--- Dataset extract ---
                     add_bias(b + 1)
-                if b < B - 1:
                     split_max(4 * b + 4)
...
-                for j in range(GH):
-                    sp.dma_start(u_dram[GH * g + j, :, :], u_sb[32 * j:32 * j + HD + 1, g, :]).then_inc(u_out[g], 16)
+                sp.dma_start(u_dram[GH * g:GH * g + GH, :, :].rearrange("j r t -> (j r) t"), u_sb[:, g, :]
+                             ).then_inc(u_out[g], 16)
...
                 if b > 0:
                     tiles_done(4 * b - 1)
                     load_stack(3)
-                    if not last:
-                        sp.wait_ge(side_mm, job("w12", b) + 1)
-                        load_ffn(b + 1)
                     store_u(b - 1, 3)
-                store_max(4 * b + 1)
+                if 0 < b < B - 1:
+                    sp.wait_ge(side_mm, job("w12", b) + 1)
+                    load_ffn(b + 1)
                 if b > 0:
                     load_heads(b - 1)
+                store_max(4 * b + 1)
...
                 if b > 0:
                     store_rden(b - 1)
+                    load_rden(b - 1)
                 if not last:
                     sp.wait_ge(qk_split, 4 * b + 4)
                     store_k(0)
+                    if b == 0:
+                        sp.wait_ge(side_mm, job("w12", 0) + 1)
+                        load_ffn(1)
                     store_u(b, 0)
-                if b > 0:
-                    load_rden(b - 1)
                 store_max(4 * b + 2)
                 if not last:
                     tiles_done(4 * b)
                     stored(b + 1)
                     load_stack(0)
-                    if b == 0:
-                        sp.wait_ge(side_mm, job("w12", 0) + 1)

--- What to do ---
Would you output the entire listing exactly as written?

--- Solution for this task ---
                     add_bias(b + 1)
-                if b < B - 1:
                     split_max(4 * b + 4)
...
-                for j in range(GH):
-                    sp.dma_start(u_dram[GH * g + j, :, :], u_sb[32 * j:32 * j + HD + 1, g, :]).then_inc(u_out[g], 16)
+                sp.dma_start(u_dram[GH * g:GH * g + GH, :, :].rearrange("j r t -> (j r) t"), u_sb[:, g, :]
+                             ).then_inc(u_out[g], 16)
...
                 if b > 0:
                     tiles_done(4 * b - 1)
                     load_stack(3)
-                    if not last:
-                        sp.wait_ge(side_mm, job("w12", b) + 1)
-                        load_ffn(b + 1)
                     store_u(b - 1, 3)
-                store_max(4 * b + 1)
+                if 0 < b < B - 1:
+                    sp.wait_ge(side_mm, job("w12", b) + 1)
+                    load_ffn(b + 1)
                 if b > 0:
                     load_heads(b - 1)
+                store_max(4 * b + 1)
...
                 if b > 0:
                     store_rden(b - 1)
+                    load_rden(b - 1)
                 if not last:
                     sp.wait_ge(qk_split, 4 * b + 4)
                     store_k(0)
+                    if b == 0:
+                        sp.wait_ge(side_mm, job("w12", 0) + 1)
+                        load_ffn(1)
                     store_u(b, 0)
-                if b > 0:
-                    load_rden(b - 1)
                 store_max(4 * b + 2)
                 if not last:
                     tiles_done(4 * b)
                     stored(b + 1)
                     load_stack(0)
-                    if b == 0:
-                        sp.wait_ge(side_mm, job("w12", 0) + 1)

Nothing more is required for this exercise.